The required output is a word-for-word restatement of the material below, from the line with "out[name] = (out[name]" through its last line, inclusive.

-- Opening Marker --

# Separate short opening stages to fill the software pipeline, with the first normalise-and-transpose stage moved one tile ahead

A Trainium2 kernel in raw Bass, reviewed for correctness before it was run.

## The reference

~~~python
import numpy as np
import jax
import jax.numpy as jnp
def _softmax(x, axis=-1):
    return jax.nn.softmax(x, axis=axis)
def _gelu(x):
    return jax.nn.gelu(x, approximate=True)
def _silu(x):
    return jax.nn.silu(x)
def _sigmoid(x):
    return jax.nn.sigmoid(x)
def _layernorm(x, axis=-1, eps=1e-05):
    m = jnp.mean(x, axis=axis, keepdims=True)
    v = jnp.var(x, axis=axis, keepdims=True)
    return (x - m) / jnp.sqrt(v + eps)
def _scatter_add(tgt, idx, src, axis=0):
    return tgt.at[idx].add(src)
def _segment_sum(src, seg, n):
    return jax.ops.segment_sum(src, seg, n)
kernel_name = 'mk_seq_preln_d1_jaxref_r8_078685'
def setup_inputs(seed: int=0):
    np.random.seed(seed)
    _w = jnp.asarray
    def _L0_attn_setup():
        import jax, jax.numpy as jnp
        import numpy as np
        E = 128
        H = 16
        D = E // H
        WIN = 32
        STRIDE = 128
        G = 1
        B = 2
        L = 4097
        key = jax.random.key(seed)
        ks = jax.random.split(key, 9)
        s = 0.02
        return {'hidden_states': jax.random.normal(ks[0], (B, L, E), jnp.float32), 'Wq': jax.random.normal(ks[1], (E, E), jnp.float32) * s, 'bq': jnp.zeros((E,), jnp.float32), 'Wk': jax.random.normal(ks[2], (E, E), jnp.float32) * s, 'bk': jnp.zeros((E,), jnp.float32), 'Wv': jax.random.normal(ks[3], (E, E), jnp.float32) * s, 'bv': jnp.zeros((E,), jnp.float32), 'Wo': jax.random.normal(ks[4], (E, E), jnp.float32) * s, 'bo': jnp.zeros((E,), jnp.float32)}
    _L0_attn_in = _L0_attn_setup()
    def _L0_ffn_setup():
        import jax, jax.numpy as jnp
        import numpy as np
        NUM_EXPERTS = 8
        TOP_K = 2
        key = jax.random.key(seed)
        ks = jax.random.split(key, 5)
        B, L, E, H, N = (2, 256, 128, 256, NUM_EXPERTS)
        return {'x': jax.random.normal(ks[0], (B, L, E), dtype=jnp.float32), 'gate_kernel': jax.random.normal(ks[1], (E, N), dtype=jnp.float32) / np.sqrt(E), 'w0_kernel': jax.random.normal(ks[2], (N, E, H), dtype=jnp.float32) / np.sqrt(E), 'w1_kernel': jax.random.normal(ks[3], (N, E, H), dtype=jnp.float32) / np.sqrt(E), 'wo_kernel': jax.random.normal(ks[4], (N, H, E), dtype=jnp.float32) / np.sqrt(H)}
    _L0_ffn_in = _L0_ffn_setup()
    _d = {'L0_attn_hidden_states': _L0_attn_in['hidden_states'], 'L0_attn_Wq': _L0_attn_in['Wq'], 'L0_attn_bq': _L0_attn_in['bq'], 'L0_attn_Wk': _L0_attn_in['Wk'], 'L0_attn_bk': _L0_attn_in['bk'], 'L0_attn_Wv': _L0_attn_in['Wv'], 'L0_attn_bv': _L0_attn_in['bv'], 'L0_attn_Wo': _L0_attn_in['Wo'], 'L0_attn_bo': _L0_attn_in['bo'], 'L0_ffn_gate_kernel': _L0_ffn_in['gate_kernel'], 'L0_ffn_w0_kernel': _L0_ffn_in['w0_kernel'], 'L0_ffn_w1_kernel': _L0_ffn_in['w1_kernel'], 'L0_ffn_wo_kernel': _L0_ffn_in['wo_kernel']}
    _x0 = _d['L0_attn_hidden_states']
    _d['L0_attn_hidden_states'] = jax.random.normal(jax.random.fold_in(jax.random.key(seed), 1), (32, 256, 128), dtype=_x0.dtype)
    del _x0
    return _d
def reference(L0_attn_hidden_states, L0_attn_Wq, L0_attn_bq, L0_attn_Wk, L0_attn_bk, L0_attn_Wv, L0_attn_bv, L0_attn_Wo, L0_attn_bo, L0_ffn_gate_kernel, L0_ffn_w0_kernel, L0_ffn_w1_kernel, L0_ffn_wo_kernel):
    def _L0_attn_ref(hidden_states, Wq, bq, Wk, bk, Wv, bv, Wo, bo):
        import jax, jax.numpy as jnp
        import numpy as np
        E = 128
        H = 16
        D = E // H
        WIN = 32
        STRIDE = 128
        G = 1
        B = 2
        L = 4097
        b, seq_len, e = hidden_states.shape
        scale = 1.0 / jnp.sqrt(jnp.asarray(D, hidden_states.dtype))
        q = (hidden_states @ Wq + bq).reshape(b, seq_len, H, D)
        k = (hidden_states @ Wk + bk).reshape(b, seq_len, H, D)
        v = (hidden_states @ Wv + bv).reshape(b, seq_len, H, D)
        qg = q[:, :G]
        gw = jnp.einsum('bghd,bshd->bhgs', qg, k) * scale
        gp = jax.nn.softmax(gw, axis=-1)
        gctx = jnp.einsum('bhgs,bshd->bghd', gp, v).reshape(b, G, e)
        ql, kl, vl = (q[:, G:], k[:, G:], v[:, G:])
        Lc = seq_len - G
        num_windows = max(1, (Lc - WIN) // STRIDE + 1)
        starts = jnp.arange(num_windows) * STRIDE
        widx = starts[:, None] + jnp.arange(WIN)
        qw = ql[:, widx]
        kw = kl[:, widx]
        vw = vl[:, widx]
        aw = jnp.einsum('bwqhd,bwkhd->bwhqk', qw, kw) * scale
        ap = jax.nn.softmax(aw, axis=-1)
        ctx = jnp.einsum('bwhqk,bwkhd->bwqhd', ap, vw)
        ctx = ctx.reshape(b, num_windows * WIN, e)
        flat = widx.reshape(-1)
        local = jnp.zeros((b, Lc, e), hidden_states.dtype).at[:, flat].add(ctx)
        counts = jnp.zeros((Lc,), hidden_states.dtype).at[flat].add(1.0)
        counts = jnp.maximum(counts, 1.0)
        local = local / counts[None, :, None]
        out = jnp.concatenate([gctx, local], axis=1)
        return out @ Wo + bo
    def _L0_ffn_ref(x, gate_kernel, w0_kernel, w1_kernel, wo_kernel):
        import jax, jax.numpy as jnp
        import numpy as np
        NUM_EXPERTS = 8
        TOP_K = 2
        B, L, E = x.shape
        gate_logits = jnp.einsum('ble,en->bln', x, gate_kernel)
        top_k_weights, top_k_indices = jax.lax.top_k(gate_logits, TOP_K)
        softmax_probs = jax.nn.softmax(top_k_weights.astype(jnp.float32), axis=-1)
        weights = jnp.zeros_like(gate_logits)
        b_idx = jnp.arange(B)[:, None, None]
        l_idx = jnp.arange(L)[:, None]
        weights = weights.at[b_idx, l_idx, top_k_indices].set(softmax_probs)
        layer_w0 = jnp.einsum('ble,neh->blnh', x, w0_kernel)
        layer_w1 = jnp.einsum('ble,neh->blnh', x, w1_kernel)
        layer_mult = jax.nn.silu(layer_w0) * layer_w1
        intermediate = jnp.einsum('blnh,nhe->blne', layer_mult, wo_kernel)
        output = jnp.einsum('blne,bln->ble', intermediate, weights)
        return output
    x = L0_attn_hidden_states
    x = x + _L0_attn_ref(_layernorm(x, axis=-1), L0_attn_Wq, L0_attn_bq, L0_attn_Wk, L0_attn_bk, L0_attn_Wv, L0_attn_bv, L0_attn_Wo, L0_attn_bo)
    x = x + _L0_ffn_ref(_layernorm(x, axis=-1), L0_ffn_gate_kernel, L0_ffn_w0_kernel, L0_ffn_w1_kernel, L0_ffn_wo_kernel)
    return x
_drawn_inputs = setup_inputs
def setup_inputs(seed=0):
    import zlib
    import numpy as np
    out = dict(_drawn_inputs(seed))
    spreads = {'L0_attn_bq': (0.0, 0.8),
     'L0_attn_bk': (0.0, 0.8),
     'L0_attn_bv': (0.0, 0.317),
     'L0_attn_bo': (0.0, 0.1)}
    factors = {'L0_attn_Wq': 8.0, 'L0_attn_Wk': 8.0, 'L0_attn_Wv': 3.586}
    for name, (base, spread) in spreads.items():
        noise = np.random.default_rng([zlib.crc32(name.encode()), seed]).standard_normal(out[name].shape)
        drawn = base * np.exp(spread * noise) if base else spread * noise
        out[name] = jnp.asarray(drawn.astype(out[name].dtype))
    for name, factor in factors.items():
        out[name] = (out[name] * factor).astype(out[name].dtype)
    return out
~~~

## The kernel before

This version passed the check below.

-- Closing Marker --

- _SOLUTION FOR THIS TASK_:
        out[name] = (out[name] * factor).astype(out[name].dtype)
    return out
~~~

## The kernel before

This version passed the check below.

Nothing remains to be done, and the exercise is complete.